Statistical evaluations. Two sets: observed set S (success) and set F (failure) of AUC values according to cut off points (60% and 80% of tasks). a) cut off 60% for NCOMB and COMB c) cut off 60% for NCOMB and COMBDE e) cut off 60% for NCOMB and COMBDK g) cut off 60% for NCOMB and COMBDM i) cut off 60% for NCOMB and COMBDT b) cut off 80% for NCOMB and COMB d) cut off 80% for NCOMB and COMBDE f) cut off 80% for NCOMB and COMBDK h) cut off 80% for NCOMB and COMBDM l) cut off 80% for NCOMB and COMBDT.

  • set Se: expected successes (AUC value ≥75%), and

  • set Fe: expected failure (AUC value <25%)

We compared observed (S0 and F0) and expected (Se and Fe) frequencies with the χ2 “Goodness of Fit” test, in order to answer the question whether two models (e.g., COMB and NOCOMB) are different with respect to a successes/failures composition with a defined probability of success (75%) or failures (25%).

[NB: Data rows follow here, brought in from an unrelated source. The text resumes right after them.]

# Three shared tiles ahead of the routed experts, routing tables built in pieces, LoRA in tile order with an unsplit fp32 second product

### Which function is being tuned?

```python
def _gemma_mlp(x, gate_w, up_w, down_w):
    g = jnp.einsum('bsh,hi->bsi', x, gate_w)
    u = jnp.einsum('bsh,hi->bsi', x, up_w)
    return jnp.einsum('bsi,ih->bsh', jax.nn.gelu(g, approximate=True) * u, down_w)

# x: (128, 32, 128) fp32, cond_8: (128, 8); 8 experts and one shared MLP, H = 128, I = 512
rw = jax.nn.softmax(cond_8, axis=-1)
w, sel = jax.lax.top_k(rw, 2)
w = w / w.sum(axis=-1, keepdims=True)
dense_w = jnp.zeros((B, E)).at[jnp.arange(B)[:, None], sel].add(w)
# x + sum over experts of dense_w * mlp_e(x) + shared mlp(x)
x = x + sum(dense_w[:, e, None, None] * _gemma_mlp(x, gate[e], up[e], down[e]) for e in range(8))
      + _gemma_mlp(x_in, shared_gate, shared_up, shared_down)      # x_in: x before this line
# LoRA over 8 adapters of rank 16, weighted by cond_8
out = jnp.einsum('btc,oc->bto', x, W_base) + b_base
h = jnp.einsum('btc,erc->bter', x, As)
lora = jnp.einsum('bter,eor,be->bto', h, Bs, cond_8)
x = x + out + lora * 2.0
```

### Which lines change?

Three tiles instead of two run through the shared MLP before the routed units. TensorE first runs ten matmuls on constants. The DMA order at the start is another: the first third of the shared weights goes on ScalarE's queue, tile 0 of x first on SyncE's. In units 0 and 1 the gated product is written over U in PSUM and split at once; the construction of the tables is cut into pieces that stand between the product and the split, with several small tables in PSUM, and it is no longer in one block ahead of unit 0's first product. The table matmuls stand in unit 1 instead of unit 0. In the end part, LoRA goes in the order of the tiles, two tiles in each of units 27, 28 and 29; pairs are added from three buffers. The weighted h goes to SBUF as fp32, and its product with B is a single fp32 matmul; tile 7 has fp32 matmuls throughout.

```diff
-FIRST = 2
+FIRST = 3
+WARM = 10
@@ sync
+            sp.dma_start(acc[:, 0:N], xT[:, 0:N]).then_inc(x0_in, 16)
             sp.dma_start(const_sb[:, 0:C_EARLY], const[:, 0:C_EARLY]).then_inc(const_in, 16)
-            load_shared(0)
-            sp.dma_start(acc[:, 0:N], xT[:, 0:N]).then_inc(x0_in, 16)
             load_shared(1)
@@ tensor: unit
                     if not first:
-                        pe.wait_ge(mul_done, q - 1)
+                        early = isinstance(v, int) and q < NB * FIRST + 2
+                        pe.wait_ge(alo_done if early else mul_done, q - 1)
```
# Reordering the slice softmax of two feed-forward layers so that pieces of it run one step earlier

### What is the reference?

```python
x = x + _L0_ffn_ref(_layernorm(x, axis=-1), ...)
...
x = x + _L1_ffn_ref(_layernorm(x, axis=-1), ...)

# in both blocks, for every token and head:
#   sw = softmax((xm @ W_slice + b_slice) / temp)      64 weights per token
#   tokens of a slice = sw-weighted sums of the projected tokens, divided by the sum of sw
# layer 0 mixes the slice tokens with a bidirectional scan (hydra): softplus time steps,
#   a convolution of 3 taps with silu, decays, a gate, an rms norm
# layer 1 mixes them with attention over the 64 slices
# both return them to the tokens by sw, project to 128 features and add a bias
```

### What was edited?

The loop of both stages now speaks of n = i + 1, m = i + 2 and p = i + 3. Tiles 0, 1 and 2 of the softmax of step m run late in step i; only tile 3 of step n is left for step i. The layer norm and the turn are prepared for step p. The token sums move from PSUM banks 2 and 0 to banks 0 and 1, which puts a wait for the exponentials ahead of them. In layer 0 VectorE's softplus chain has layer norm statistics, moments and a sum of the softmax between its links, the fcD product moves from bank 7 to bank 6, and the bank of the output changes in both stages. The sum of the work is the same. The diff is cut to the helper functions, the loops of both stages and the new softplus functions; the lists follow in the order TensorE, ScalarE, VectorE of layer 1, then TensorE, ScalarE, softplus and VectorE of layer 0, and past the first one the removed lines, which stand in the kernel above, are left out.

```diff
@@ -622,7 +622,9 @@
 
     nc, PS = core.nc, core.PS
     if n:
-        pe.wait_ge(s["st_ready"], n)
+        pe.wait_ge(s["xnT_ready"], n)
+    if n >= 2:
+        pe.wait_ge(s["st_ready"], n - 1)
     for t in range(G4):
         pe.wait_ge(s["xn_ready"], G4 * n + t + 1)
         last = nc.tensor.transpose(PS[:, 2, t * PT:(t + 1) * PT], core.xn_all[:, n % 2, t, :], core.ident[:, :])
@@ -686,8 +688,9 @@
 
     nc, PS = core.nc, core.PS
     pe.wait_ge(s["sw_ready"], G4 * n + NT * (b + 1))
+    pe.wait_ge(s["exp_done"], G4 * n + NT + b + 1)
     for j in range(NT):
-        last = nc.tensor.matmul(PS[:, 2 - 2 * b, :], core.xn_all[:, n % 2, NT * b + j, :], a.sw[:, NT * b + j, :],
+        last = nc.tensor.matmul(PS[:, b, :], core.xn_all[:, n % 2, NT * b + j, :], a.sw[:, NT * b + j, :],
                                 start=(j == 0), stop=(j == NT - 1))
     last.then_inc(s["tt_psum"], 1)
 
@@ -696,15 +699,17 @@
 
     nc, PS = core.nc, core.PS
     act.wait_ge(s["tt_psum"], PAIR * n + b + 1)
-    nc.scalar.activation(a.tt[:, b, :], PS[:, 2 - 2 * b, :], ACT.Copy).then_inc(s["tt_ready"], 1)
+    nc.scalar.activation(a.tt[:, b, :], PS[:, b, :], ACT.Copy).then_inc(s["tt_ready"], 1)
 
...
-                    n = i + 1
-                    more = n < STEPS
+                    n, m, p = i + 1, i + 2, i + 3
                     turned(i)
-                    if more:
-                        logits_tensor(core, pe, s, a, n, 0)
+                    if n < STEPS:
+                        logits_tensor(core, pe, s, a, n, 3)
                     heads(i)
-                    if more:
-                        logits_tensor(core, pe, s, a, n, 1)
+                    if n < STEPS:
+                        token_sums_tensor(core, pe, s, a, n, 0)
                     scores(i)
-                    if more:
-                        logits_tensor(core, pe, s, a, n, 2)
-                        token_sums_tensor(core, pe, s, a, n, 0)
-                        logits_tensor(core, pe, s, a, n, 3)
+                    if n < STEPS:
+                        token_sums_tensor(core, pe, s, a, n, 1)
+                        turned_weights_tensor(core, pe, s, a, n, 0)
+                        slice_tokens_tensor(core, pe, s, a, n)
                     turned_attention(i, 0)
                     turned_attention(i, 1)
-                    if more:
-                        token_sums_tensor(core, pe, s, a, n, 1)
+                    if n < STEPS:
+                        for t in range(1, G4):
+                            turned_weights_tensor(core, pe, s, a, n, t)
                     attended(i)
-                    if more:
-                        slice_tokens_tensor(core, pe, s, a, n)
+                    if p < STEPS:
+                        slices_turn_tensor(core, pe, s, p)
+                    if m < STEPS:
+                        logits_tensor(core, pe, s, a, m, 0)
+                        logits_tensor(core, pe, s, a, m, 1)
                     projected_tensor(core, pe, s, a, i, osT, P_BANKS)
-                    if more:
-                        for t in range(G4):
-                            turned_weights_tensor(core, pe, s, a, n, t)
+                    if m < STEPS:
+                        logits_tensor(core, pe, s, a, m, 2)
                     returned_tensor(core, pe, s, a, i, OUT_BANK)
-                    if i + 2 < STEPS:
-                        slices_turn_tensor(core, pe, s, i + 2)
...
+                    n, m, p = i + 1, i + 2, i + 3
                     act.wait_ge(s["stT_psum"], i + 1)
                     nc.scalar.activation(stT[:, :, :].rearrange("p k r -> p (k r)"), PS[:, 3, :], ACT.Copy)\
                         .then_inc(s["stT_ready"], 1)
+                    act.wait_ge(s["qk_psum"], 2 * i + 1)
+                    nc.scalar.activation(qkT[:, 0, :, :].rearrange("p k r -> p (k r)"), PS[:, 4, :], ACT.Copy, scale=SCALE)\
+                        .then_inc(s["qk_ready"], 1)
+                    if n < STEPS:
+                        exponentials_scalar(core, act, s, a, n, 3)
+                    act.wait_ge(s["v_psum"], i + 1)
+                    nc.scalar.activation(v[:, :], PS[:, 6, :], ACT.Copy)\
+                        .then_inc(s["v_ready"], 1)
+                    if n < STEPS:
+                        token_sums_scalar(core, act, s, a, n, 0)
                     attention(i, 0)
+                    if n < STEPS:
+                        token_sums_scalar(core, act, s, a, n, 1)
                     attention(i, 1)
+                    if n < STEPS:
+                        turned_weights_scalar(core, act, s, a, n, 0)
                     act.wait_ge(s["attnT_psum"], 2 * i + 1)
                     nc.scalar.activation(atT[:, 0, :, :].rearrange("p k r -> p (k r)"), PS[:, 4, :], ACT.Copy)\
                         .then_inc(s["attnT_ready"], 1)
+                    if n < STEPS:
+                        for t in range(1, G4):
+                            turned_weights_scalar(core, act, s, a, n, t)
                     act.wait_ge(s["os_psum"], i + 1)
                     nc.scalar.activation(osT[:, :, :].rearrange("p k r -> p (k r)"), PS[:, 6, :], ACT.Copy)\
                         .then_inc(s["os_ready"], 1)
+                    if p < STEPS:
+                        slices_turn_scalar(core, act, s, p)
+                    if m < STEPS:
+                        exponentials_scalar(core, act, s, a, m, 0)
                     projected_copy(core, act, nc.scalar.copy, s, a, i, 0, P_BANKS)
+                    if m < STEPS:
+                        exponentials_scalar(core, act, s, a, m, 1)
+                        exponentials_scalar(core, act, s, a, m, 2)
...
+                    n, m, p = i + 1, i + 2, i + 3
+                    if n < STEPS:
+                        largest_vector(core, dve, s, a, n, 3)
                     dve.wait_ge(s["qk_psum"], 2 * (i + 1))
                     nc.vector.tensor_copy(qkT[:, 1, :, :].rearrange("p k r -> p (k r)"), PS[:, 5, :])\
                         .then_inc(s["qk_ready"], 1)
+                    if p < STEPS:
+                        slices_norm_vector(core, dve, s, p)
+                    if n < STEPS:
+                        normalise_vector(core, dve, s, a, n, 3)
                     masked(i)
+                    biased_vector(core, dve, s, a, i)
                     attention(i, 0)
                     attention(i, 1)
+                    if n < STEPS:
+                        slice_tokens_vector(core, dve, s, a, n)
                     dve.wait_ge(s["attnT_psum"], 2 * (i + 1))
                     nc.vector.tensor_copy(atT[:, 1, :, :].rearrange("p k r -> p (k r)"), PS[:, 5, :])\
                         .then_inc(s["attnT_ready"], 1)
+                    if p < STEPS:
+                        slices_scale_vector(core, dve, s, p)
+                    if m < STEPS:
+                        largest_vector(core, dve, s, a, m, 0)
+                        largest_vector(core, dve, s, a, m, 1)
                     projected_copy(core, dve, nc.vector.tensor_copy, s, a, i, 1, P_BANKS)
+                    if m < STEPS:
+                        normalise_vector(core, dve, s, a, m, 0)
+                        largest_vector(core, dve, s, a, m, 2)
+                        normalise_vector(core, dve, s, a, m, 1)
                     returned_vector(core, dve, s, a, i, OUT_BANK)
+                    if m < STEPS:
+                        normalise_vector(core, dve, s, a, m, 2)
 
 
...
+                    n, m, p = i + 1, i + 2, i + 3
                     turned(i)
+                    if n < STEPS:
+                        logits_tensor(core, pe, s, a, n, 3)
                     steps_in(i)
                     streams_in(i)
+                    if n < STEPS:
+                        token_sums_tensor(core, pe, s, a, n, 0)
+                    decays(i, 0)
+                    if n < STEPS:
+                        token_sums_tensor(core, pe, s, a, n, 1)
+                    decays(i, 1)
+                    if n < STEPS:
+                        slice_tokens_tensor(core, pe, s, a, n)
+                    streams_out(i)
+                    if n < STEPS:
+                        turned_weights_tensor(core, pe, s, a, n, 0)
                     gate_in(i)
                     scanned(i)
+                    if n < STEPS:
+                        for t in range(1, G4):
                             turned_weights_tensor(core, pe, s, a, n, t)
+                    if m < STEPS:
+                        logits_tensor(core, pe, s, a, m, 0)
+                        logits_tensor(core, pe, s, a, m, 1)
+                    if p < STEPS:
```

We finally computed the residuals for each comparison criteria (|S e-S0|, |F e-F0|).

Ethical approval

This study was approved by the institutional review board of the Fondazione IRCCS Istituto Nazionale dei Tumori of Milan, Italy, and each patient provided written informed consent to donate the tissues left over after diagnostic procedures.

Results

Gene expression analysis

We found a list of up and down-regulated genes as reported in Section Materials and methods. This set of genes can be summarized as follows.

  • 310 up-regulated genes and 247 down-regulated genes were identified by comparing CRC data of patients with stage 2 and patients with stage 3.

  • 209 up-regulated genes and 222 down-regulated genes were identified by comparing CRC data of patients with stage 2 and patients with stage 4.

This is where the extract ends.